Да… Трудно будет ему, Гузакову, равняться с Павлуновским…
Впрочем, Петр Васильевич скромничал, и это можно понять. А если говорить правду, за его плечами годы испытаний, вечный риск, аресты, каторга, эмиграция. Член партии с того же пятого года, что и Павлуновский, Гузаков был делегатом шестого съезда большевиков, где, вместе с Цвиллингом и Правдиным, представлял юг Урала.
Была, конечно, и разница в их жизни. Гузаков родился в Симском заводе и, значит, был уроженец горно-заводского Урала, тех самых мест, где теперь шла война.
Именно по этой причине Петр Васильевич не очень любил свой кабинет и рвался за линию фронта, туда, где заводы готовились взорвать адмиральские тылы.
Сиббюро ЦК согласилось с Гузаковым и приняло его замысел: создать спецотряд, одеть коммунистов в шинели с погонами и переправить к белым: вот когда загремят от динамита мосты «чугунки», склады и казармы врага!
Готовясь к походу в тыл неприятеля, Петр Васильевич с особым интересом вчитывался в донесения своей разведки из-за линии фронта.
Вероятно, именно потому он снова придвинул к себе доклад, присланный «Серпом».
…Внезапно в дверь постучали.
Вошла Черняк, сказала официальным тоном:
— Товарищ Гузаков, в нашем дворе построен спецотряд. Люди в форме с погонами. Они ждут вас.
— Хорошо, я иду, — поднялся со стула начальник особого отдела. — Прощайте, Маша. Не поминайте лихом, коли не вернусь. Всяко бывает.
ГЛАВА 22
МИХАИЛ МОКИЧЕВ — РЯДОВОЙ УРАЛА
— Мы с тобой вместе уж более суток, паря, а друг дружку вовсе и не знаем, — усмехнулся Мокичев. — Это в мирное время знакомства неспешные, а на войне замешкался, не назвался, глядишь — и убили.
— Мой век начинается только, — хмуровато отозвалась Лоза, — Что о себе твердить?
Она помолчала, разглядывая, как муравьи деловито бегают по сложным и немалым дорожкам, сталкиваются, разбегаются, ни на миг не оставаясь на месте.

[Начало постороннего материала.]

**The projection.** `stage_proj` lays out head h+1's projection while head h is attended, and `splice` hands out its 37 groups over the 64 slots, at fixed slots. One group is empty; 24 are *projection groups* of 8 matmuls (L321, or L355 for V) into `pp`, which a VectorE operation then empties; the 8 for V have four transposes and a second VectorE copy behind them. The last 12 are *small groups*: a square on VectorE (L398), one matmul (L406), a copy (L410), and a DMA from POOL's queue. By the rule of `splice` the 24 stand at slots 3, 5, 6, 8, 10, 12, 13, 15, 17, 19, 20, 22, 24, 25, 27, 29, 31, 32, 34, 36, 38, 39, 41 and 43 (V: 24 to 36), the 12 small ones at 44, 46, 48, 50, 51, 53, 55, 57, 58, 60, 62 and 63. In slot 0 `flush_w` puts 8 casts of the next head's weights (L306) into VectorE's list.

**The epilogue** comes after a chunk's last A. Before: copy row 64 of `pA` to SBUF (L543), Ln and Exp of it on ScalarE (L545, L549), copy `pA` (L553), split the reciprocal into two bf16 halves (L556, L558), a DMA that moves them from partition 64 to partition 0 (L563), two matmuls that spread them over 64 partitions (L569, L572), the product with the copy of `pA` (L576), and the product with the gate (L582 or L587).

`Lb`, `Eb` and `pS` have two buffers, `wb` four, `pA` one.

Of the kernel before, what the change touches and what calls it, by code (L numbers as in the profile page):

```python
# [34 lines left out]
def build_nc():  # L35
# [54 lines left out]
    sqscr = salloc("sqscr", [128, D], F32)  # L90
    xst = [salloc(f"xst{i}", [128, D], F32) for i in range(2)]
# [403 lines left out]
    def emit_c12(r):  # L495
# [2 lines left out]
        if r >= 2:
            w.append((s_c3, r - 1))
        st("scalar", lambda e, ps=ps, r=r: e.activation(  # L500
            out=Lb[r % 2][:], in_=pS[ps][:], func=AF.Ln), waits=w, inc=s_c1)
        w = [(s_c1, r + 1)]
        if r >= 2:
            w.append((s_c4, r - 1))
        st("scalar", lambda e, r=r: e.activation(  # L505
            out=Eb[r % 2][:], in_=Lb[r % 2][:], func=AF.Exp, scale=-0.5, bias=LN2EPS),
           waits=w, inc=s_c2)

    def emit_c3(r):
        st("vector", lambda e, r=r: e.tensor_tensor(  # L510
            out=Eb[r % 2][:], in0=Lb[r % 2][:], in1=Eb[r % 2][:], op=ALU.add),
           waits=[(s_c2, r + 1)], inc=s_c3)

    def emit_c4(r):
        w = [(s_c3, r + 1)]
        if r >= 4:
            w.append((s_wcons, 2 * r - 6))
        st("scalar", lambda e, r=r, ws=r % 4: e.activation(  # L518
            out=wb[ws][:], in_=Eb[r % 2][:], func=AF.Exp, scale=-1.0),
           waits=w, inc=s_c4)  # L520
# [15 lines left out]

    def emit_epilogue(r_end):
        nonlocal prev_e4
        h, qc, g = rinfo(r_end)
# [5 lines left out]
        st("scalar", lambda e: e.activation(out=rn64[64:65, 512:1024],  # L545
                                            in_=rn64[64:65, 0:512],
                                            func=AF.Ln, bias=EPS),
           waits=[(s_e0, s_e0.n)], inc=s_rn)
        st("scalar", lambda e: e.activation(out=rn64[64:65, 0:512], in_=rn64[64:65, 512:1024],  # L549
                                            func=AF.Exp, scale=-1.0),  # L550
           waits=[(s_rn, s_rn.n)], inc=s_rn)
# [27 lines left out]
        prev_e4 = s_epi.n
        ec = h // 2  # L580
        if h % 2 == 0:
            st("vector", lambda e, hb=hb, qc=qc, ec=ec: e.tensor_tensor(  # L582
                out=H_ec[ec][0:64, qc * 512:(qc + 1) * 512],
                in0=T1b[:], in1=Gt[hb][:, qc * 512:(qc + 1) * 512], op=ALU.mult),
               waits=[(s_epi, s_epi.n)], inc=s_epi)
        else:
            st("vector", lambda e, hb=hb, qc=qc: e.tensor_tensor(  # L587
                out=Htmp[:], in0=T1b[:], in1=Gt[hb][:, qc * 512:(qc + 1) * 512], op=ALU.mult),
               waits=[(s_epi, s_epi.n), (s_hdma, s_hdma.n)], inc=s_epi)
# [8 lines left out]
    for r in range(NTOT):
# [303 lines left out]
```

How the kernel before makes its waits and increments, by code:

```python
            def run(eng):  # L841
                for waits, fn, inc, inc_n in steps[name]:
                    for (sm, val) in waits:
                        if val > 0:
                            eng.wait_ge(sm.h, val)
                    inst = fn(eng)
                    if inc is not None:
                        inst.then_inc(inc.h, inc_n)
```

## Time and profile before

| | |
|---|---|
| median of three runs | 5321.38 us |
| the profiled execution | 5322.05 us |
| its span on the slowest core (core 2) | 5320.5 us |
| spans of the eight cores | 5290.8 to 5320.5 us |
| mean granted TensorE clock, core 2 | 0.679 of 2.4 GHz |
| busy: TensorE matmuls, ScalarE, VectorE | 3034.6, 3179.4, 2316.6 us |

— А слушать люблю, — вновь заговорила Санечка. — И жизнь твою с интересом узнаю. Поверь.
— Длинная она у меня, браток, — объявил Мокичев, и Санечке показалось, что он красуется и словами, и чубом, и оружием, заткнутым за пояс. Но это не вызывало раздражения. Напротив, появилось чувство, похожее на любопытство: «Ну, какая может быть долгая жизнь у этого чубатого чудака, право?»
— Я, паря, живалый мужик, — повторил свою мысль партизан. — Был и в кольях, и в мяльях. И надоест тебе слушать небось. Ибо помыслишь: чистая выдумка, хитрого краснобая вранье.